What Did Mr Mudgal Actually Receive?
Despite winning on the breach, Mr Mudgal received only $1,000 in nominal damages. His $5 million claim failed because he could not prove his losses flowed from SAP's breach:
- His difficulty finding work was more likely caused by COVID-19 immigration restrictions and his own immigration status, not any reputational damage from SAP.
- His major depressive disorder pre-dated the discovery of the breach, he only learned of the pre-ordained PIP during litigation, so it could not have caused his earlier distress.[7]
- His claim was essentially for lost future salary, which the law does not allow, as there is no right to lifetime employment.[8]
What Should Employers Do Differently?
On PIPs:
- Only use a PIP if you genuinely intend to retain the employee if they improve. If the decision to exit is already made, do not run a PIP, use the termination clause directly.
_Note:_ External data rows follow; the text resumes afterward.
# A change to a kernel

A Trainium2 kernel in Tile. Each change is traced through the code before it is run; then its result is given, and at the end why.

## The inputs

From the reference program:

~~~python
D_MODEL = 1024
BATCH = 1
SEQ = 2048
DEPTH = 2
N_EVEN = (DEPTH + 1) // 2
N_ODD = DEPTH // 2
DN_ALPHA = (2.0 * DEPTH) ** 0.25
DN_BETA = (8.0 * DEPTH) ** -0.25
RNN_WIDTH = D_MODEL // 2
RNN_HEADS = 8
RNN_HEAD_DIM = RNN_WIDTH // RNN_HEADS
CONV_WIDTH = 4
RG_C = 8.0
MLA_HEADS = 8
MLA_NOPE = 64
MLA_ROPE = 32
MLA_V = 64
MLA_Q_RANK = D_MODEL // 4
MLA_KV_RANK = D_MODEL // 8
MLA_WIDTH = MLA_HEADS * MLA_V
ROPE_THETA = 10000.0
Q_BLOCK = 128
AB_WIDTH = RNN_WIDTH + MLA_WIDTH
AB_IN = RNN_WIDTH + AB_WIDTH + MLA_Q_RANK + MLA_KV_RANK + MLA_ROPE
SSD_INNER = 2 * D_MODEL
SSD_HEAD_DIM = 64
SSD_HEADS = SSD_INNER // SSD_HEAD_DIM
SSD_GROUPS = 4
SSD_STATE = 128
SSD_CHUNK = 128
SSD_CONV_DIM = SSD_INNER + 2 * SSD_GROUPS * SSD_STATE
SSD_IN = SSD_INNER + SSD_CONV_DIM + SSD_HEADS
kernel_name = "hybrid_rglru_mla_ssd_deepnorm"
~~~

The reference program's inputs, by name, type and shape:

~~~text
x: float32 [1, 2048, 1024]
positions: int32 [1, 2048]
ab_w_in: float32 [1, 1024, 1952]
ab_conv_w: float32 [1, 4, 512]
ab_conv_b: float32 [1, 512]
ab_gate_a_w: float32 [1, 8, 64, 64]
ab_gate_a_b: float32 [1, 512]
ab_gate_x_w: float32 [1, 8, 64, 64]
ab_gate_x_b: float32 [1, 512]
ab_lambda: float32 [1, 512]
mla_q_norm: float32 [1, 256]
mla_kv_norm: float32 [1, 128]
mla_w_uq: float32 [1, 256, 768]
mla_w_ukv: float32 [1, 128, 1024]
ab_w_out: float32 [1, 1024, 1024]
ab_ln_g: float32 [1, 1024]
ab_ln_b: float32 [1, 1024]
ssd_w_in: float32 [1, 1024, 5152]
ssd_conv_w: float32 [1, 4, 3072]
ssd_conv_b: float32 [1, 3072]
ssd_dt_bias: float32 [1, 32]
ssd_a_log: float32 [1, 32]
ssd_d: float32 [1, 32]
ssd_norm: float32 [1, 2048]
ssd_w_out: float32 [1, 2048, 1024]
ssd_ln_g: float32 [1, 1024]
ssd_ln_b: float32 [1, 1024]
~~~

- Set clear, measurable objectives. Hold documented check-ins. Formally close out the plan and communicate the outcome to the employee.
- Never circulate internal emails describing the PIP as a "process to follow" while the exit is already planned. Those emails become evidence.
On internal communications:
- Assume every internal message could appear in court. Statements like "full alignment on removing him" or "no appetite for long-term correction" will be scrutinised.
On fair evaluation:
- If an employee improves during a PIP, acknowledge it genuinely. Dismissing real improvement as "faking it", without proper basis, is exactly the kind of conduct the Court found problematic.
On termination:
- When a management decision to exit an employee has been made, use the contractual notice provision. It is lawful, clean, and does not expose the company to claims of dishonest conduct.
The court’s message is balanced. Employers may still manage firmly and terminate freely. But they must manage honestly.